The main worry here is conflict of interest. Perception plays a big role in conflict of interest. In this regard, both the government and their critics are wrong. It's not a matter of whether Prigent will be able to avoid letting his obligations to his shareholders affect his obligations as a member of the Council. The problem is whether his job at Pfizer will jeopardize the reputation of CIHR (and more particularly its governing council) by rendering its judgment suspect. I don't know anything about Dr. Prigent & he may well be an individual of outstanding integrity. The point is, that doesn't matter. Even if he does exercise his best, publicly-minded judgment on behalf of CIHR, his presence could still render the governing council's judgment suspect.

It's also worth noting that opposition to this appointment involves 2 separable issues. One is the appointment of someone from the pharmaceutical industry to CIHR's governing council. The other is the appointment of someone from Pfizer, in particular.

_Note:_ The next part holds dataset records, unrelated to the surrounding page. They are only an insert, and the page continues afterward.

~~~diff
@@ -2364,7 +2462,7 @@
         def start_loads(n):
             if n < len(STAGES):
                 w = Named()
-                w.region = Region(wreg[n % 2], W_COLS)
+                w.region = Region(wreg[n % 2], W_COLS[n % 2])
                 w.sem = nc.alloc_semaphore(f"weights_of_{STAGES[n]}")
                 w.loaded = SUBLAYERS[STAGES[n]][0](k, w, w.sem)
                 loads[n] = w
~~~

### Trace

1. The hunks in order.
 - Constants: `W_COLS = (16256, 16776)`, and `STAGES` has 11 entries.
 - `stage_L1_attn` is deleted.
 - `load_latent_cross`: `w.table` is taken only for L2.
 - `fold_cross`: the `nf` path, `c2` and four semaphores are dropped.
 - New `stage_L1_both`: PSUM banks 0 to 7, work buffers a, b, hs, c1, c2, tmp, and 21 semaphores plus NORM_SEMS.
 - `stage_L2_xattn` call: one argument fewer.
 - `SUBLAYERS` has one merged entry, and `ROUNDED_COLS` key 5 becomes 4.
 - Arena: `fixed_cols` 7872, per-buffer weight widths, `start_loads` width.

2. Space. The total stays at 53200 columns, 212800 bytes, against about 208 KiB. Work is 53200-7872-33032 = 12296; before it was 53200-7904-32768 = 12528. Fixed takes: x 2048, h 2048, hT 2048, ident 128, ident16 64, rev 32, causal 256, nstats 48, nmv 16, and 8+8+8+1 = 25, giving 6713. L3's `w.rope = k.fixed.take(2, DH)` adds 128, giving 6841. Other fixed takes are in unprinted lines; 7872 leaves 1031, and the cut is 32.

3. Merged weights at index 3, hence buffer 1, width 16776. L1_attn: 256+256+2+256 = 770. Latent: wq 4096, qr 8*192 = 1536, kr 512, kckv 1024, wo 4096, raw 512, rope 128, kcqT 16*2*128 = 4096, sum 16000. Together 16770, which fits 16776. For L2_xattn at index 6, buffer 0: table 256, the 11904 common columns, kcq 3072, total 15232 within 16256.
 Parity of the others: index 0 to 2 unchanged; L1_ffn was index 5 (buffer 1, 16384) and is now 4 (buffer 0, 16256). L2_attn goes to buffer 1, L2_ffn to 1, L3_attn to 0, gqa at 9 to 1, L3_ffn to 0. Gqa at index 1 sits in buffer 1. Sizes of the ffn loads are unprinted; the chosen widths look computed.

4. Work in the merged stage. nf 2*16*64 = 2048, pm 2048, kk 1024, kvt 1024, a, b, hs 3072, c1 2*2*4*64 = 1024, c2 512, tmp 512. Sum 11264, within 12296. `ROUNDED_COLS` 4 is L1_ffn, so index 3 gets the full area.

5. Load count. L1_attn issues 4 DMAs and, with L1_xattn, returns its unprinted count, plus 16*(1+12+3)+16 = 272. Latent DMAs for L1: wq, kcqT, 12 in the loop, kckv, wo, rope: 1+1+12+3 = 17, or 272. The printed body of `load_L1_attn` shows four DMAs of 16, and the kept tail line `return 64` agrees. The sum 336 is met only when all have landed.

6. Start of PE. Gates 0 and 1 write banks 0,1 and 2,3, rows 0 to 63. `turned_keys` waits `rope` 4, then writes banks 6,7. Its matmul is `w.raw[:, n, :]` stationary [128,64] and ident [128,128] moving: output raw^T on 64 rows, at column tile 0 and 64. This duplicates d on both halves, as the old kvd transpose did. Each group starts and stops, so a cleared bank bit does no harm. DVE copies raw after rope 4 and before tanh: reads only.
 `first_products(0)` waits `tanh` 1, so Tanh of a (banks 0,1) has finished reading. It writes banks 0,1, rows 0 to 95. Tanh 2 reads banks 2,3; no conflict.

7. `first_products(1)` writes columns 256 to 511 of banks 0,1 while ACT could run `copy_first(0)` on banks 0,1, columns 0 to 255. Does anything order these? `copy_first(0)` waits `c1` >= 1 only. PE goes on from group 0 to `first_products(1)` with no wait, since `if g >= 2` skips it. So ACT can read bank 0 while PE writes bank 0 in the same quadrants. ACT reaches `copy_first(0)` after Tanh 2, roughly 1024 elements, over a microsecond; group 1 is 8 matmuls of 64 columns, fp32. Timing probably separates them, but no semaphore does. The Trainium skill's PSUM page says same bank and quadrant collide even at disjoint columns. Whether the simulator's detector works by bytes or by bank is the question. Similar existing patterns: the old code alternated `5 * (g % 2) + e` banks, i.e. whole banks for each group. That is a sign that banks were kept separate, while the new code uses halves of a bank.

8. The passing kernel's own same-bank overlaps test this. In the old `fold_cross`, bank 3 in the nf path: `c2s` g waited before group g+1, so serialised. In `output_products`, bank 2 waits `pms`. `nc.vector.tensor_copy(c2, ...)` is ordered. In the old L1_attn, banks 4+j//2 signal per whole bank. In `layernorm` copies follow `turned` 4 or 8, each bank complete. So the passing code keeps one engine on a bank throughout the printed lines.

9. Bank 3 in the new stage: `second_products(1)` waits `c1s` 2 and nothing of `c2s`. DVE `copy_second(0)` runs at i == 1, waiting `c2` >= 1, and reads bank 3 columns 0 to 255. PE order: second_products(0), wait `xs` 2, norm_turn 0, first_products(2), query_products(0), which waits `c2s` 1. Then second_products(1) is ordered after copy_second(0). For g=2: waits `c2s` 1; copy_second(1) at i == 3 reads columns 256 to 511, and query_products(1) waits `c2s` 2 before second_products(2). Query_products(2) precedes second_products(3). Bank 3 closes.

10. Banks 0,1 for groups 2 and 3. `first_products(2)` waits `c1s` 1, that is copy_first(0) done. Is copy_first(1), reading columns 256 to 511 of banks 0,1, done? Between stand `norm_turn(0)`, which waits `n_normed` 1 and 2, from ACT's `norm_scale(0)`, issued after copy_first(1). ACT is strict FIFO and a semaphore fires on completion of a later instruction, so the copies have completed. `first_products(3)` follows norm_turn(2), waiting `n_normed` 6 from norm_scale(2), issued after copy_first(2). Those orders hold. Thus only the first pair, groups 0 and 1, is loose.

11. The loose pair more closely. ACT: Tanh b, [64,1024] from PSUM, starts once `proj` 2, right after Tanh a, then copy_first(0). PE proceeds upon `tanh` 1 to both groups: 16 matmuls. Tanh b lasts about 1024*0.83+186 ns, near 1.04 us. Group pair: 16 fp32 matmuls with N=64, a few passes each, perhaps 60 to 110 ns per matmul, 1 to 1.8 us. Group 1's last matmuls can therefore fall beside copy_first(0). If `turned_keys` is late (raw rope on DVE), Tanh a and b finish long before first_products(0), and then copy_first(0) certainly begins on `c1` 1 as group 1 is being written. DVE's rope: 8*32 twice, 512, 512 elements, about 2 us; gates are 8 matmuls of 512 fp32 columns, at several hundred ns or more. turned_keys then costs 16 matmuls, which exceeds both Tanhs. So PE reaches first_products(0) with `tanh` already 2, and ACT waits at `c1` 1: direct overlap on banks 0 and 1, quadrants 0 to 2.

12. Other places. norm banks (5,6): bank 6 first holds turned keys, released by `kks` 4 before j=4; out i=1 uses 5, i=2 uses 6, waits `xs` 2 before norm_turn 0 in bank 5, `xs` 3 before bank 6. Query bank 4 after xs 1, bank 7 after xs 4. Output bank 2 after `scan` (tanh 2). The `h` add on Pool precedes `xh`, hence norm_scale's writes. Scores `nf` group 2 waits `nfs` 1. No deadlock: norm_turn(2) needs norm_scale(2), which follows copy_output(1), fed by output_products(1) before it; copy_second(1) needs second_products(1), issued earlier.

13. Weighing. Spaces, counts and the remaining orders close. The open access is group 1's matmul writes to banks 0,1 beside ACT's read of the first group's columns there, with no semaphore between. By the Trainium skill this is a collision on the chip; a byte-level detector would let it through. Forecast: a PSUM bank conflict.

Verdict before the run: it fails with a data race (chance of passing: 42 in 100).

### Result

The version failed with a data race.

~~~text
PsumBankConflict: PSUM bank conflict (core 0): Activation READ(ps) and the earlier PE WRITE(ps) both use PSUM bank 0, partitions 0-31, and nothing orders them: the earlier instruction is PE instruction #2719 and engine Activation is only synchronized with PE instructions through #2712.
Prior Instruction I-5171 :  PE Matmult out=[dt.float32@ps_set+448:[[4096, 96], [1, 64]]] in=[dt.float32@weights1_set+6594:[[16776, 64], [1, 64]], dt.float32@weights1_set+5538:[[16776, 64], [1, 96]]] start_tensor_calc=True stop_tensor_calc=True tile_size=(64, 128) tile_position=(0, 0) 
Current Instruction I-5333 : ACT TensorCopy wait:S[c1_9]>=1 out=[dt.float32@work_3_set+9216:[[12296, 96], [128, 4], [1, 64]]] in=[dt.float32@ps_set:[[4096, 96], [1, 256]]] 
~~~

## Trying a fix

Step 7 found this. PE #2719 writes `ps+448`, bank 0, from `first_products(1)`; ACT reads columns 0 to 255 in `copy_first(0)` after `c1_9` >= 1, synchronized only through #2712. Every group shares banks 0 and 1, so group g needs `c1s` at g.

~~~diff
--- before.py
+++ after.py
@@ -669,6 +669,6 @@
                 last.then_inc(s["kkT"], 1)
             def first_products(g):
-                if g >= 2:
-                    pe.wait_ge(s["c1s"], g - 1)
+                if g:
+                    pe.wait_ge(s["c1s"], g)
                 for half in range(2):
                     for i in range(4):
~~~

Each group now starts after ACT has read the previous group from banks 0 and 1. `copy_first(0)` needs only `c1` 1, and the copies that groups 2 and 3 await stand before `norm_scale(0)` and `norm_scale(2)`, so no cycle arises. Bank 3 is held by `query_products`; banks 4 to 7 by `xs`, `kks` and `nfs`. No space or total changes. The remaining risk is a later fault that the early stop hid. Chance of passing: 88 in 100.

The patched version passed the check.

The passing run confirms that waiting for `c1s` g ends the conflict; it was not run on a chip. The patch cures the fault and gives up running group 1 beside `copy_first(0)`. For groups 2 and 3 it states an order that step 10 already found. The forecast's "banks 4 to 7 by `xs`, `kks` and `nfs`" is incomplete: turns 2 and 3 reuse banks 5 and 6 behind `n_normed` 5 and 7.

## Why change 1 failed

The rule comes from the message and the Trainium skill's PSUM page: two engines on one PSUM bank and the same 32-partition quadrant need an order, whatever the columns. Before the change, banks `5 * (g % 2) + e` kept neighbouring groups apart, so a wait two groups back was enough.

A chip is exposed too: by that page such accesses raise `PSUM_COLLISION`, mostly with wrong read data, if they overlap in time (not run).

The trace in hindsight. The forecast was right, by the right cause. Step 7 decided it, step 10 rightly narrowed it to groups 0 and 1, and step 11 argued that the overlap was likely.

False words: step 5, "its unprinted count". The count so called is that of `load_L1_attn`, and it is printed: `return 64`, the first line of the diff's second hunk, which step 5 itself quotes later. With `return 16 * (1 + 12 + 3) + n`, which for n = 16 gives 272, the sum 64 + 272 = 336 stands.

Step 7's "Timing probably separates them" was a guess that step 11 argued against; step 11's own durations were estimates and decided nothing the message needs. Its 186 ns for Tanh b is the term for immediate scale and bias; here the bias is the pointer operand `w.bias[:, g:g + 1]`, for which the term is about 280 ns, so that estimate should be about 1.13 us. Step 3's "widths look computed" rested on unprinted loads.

So one issue is Pfizer's less-than-stellar reputation. As the CBC story notes, Pfizer recently paid a record-breaking $2.3 billion fraud settlement. And I've also blogged about just a handful of the many cases of wrongdoing at Pfizer, including here and here and here. And because of Pfizer's poor reputation, I think the petition-writers are right that Prigent is a bad choice to be on CIHR's governing council. Pfizer's reputation is not good, and so many people will justifiably be suspicious of the intentions and judgment of its senior executives. That's crucial to the worry about conflict of interest.

The other issue is whether anyone from the pharmaceutical industry could ever be on CIHR's governing council, and that I think is a harder issue, one on which the writers of the petition have overreached. I for one would need to know much more about the governing council, its mandate, and its operations, to know whether an executive from a small or mid-sized pharmaceutical company with a good reputation could be valuable in that role. "Divergence of interests" between a company's shareholders and the public isn't sufficient reason to exclude executives from that company. Nobody's interests are perfectly aligned with the public's. What matters is whether the divergence is sufficient to render an individual's advice suspect in a way that cannot be remedied through standard mechanisms used to mitigate the effects of conflict of interest (mechanisms such as disclosure and recusal). So simply working for industry doesn't strike me as an insurmountable flaw, particularly if (if!) the governing council's role makes an intimate understanding of the drug industry useful.

But the main point remains: it's very hard to support the inclusion of an executive from this pharmaceutical company on the governing council of Canada's most important health-research-funding organization.